Although corrosion is the result of the combined action of many factors, the three most critical factors are:
The voltage difference between pure and impure areas
The physical conditions of temperature and humidity
The oxygen content in the air
Higher humidity can cause more water to condense on the metal surface. As the relative humidity increases, the concentration of water molecules also increases. The accumulation of the thickness of the water layer molecules eventually promotes the occurrence of ion conduction, thereby accelerating the corrosion process. For iron or steel, the reaction of ferrous ions with hydroxide ions in water will produce ferrous hydroxide, which further reacts with oxygen to produce ferric hydroxide, which is what we often call rust.
Factors that accelerate and aggravate corrosion
In absolutely pure air, even at a relative humidity of 99%, corrosion of iron hardly occurs. However, once pollutants such as sulfur dioxide or solid particles of charcoal are present, the corrosion process may start as long as the relative humidity reaches 45% or above. But in reality, it is difficult for us to encounter absolutely pure air. Whether it is clean air or polluted air, the critical humidity level is about 45%. But when the metal surface is exposed to polluted air and high relative humidity at the same time, the rate of corrosion will be significantly accelerated. Industrial pollutants, such as sulfur dioxide, will further aggravate the rate of corrosion.
Among the three key factors affecting corrosion, oxygen in the air is an unavoidable contact substance for the metal surface, and due to environmental pollution, the control of pure air and polluted air on the metal surface is also extremely limited. Although surface treatment can be used to avoid contact between water and metal surfaces, the most effective means is to control the humidity in the environment.
Therefore, we must control the relative humidity within a certain range, not only to prevent the occurrence of condensation, but also to reduce it to below the critical level where corrosion will not occur.
Organic corrosion
This form of corrosion is the most well-known and can be found in the form of mold, mildew, and fungi.

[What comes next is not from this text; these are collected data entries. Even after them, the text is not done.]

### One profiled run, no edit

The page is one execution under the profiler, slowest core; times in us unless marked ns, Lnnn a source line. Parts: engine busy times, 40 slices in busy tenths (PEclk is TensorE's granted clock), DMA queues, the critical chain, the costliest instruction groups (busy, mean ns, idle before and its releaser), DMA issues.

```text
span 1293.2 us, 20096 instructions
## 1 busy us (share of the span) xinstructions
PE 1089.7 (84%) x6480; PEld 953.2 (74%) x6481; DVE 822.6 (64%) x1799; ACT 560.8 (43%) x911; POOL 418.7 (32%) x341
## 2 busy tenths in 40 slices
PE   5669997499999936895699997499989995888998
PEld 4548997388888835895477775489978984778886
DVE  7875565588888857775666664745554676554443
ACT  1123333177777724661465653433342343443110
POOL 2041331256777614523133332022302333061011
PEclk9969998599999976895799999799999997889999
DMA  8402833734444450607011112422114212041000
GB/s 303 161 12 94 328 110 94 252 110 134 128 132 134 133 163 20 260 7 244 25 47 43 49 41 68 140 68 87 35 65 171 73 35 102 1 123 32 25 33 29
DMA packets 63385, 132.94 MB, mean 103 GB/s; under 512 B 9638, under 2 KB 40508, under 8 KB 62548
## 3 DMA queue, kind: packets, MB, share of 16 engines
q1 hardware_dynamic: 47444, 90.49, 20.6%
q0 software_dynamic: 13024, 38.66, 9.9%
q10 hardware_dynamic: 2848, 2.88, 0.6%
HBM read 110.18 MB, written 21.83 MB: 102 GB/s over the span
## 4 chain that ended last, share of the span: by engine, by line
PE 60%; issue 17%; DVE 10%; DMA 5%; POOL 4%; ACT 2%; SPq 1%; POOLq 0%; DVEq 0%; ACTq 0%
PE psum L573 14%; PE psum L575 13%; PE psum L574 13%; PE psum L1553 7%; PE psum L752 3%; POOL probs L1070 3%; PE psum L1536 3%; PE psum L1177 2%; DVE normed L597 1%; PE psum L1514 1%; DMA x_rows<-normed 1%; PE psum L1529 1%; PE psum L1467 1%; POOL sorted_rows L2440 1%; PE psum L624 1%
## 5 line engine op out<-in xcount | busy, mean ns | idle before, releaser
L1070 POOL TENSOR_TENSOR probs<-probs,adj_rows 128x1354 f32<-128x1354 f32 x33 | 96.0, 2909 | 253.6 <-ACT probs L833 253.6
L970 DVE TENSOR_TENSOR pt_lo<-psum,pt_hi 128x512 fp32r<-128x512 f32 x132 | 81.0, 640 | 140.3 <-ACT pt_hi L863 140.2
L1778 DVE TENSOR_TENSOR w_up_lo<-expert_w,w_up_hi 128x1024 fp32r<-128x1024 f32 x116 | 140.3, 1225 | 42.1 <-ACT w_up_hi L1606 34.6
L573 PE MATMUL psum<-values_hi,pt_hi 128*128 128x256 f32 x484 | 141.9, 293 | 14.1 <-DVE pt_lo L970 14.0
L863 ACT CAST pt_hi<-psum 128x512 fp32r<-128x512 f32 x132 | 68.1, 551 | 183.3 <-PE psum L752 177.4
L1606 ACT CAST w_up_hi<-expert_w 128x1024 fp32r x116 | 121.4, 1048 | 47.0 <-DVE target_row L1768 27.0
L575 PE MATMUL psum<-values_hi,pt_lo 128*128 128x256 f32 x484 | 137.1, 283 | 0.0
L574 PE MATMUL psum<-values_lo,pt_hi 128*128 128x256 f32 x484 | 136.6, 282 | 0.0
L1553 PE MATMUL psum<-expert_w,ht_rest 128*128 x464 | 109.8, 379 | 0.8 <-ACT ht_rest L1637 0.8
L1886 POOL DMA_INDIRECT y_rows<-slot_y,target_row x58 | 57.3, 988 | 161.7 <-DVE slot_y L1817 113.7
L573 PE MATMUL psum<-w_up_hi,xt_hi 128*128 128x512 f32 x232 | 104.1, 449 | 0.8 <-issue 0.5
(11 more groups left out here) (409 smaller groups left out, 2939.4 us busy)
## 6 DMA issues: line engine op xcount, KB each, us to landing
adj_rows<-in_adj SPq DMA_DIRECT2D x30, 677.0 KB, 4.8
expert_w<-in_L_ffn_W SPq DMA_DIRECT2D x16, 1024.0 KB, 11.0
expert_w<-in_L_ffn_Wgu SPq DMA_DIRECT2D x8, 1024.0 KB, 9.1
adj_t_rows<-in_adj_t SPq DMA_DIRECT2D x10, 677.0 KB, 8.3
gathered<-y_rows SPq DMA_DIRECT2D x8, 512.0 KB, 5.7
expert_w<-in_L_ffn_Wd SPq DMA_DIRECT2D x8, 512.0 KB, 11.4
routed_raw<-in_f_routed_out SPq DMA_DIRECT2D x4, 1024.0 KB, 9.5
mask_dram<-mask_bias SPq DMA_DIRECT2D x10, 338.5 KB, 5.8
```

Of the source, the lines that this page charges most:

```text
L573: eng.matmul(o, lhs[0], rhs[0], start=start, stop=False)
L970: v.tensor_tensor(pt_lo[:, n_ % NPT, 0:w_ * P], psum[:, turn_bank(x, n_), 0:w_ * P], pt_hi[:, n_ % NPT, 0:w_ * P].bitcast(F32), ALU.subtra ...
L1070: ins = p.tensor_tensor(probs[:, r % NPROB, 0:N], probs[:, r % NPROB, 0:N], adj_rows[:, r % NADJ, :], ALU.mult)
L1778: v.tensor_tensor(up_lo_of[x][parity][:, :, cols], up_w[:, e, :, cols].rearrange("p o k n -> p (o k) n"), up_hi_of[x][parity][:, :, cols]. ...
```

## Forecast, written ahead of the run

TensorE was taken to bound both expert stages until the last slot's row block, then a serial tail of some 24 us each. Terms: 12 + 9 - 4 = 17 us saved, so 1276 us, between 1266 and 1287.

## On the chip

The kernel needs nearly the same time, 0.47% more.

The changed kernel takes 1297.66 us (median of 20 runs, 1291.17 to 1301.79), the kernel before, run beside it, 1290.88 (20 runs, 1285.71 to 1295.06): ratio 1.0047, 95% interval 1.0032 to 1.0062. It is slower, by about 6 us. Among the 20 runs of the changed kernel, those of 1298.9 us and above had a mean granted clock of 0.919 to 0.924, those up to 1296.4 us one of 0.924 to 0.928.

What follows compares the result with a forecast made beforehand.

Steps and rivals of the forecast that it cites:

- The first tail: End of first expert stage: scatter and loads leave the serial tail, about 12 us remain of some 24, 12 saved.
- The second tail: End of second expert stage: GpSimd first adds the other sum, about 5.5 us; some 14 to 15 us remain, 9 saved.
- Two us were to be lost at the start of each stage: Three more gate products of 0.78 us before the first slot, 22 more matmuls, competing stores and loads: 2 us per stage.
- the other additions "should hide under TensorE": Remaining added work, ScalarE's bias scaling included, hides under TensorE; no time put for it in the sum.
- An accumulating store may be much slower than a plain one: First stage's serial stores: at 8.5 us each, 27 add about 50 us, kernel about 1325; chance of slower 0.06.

Mold, mildew, and fungi are different types of bacteria that are found in the outdoor air and are small enough to be brought indoors and attached to various surfaces. These spores remain dormant until the right temperature and humidity conditions are reached. Generally, spores will not germinate when the relative humidity is below 60%. However, the temperature conditions required for germination of different types of mold can vary greatly.
Once the conditions are ripe and the spores germinate, molds can multiply rapidly. The growth rate is mainly affected by temperature and humidity. Condensed moisture on the surface of the material provides a favorable environment for bacterial growth. In addition, the activity of microorganisms increases in high temperatures, but even at very low temperatures, microorganisms remain active to a certain extent.
The growth of microorganisms is extremely destructive to materials, causing not only the decomposition of materials, but also the reduction of mechanical properties of the product. In order to effectively prevent bacterial growth, the relative humidity needs to be controlled below 35% in most cases.